Looking to get into investing in 2019? Keep reading for a few tips on some great places to put your money, and some you might want to avoid. The investment landscape has changed a lot in the last few years, and this change looks set to continue. If you’ve got some investing experience in the past, that doesn’t mean you know how things are today. In this article we’re going to help bring you up to date.
While some things change, some stay the same. Although there might be a plethora of new places to invest your money in 2019, some of the same advice still rings true. And in some cases, that same things people were putting money into decades ago might still be recommended today. So if you want some good ideas on places to put your money today, then keep reading. It’s also important that you do your research, and CommerceTrustCompany.com now can help there.
Some investors want growth stocks that start small and become the next big thing, while others want steady gains and regular dividends that give them an instant return on their money. The best investments obviously have a mix of both of them. Deciding what’s more important to you is a crucial first step. Those high potential growth stocks might make you rich, but they might not. And they’ll also be more risky. Either way, there are still some innovative ways to invest your money this year, and we’re going to look at them…
So what are the top investment tips for 2019?
This should be at the front of your mind at all times, whether you’ve investing now or in the future. Diversification has always been a hugely important investment strategy. You don’t want to put all your eggs in one basket. You might do a ton of research and think one stock or investment strategy is a sure thing, but it might not be. Don’t get all your savings wiped out by simply putting them all in the same place. If you want to be successful, then diversify your investments.

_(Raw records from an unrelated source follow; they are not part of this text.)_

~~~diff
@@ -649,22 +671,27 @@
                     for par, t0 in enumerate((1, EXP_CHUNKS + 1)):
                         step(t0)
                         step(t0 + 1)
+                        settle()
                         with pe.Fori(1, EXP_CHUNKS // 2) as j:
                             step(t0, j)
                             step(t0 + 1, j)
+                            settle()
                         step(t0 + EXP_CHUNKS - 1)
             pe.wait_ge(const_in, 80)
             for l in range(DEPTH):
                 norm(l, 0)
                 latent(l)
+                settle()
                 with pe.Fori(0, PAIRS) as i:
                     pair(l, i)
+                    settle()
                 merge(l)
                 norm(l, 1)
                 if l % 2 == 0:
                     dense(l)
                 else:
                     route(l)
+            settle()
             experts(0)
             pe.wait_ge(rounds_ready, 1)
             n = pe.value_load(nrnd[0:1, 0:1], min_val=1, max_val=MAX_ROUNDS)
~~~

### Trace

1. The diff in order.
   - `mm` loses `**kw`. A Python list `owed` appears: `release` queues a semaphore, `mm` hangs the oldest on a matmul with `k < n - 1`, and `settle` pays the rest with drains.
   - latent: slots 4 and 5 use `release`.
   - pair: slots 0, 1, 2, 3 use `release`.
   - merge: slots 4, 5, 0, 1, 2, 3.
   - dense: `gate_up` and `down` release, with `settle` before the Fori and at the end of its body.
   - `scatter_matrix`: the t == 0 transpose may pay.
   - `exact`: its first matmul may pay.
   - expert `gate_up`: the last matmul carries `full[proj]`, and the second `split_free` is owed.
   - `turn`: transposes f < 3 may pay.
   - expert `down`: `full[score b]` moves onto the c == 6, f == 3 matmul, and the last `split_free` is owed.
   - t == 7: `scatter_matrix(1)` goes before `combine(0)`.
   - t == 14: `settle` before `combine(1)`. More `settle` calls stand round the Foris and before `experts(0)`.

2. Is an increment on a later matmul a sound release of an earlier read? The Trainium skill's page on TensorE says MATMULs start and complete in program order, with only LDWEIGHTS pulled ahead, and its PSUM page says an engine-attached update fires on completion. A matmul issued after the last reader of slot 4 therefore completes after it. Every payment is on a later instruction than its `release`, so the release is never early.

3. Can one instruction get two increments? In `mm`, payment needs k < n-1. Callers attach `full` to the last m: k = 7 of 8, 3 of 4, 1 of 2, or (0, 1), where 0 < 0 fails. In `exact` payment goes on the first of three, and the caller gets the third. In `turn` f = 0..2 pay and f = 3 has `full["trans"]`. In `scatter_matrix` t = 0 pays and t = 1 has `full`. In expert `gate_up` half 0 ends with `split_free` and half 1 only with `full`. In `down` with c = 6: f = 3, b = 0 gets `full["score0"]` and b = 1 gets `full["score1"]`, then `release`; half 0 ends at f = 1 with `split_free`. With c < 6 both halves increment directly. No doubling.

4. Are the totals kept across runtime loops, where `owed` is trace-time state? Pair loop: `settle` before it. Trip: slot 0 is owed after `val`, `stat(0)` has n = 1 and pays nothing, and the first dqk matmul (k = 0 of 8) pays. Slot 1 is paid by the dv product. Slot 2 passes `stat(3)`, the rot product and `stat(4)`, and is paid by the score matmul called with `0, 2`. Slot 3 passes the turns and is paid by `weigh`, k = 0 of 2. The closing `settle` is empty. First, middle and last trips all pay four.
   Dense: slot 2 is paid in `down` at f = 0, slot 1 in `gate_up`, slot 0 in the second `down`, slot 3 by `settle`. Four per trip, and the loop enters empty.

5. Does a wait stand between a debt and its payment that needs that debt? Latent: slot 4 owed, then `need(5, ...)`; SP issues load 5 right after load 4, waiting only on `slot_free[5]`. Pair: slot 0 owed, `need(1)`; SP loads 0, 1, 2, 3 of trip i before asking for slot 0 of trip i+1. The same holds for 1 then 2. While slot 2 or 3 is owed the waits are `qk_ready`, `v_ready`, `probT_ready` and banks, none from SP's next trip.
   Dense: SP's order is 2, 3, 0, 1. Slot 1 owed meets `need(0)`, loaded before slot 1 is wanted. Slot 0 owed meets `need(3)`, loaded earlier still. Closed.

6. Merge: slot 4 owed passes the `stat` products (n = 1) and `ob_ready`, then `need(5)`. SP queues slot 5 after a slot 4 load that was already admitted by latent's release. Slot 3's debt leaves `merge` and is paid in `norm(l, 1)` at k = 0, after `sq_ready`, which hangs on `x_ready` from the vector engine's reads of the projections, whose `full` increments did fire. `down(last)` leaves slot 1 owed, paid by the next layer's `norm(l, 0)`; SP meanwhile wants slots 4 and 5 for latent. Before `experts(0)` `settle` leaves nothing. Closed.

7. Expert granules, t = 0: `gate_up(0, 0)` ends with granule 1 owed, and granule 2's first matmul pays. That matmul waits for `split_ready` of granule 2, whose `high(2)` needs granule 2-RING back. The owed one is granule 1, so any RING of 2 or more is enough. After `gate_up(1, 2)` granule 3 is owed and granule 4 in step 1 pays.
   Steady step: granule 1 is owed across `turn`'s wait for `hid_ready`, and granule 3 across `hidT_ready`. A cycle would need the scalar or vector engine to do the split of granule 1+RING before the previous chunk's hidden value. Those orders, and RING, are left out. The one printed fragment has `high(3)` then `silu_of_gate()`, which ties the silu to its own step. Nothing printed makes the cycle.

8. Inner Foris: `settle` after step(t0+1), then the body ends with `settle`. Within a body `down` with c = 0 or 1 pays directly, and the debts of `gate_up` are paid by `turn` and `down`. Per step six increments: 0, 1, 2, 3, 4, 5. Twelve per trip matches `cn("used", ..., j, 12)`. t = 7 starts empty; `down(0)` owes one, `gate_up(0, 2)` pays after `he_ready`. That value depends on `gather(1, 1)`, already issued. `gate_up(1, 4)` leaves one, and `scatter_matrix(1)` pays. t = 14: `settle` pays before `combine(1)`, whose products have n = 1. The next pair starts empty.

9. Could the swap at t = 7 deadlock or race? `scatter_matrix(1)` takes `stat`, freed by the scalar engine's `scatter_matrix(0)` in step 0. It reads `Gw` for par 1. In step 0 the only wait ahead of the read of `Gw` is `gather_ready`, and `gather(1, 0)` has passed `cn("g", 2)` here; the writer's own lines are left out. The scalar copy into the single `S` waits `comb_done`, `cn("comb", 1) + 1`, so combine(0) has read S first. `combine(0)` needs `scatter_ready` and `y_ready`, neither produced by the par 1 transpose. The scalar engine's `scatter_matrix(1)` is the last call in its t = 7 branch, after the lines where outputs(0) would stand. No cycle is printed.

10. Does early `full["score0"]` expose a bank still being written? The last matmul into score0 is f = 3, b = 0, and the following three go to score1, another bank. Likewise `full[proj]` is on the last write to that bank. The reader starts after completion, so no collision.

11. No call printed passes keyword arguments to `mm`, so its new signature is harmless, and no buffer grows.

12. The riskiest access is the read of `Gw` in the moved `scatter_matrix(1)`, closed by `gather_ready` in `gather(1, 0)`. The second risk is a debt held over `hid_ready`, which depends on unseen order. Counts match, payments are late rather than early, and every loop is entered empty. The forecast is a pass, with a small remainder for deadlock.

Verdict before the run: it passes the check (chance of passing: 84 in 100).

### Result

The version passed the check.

2. Don’t overlook property
Property has been a mainstay in the investment industry for decades, so it’s hardly an innovative idea. But that doesn’t mean it should be overlooked. Yes, you might have already missed the boom in property, but there’s still money to be made.
One benefit of property as in investment is that you’ll actually own something physical. That should make it lower risk. You can get yields from letting a property that are better than most savings accounts and bank rates, and that doesn’t include the potential for your capital investment to increase alongside it. This is a growth and return investment, and it should still be one you look carefully at.
If property is an established investment strategy, crypto isn’t. You’ve probably heard of BitCoin and other alternative currencies like Ethereum. These currencies are based on blockchain technology and aren’t backed by national governments like traditional currencies. They’ve had a massive impact on the investment industry in recent years.
If you got into BitCoin early enough, then you might be reading this from a yacht somewhere. Or in other words, you’d have no reason to be reading this at all. So you probably didn’t. While BitCoin has seen a slight drop in price in recent months, you might like the idea of finding another cheap coin that you think is going to be the next big thing. Be careful, because everyone is trying to do that – and it’s a high risk strategy. Crypto investment is not for risk averse investors and you should be ready to lose large amounts of your capital. It’s extremely volatile.
4. Blockchain investment
Cryptocurrencies are based on the blockchain technology, but that’s not all it’s useful for. There are actually a number of other real world solutions that blockchain has helped revolutionalise, like security and energy production. If you want to avoid BitCoin speculation but still want to capitalise on this innovative new technology, then you could simply invest in the right business and hope you’re onto a winner.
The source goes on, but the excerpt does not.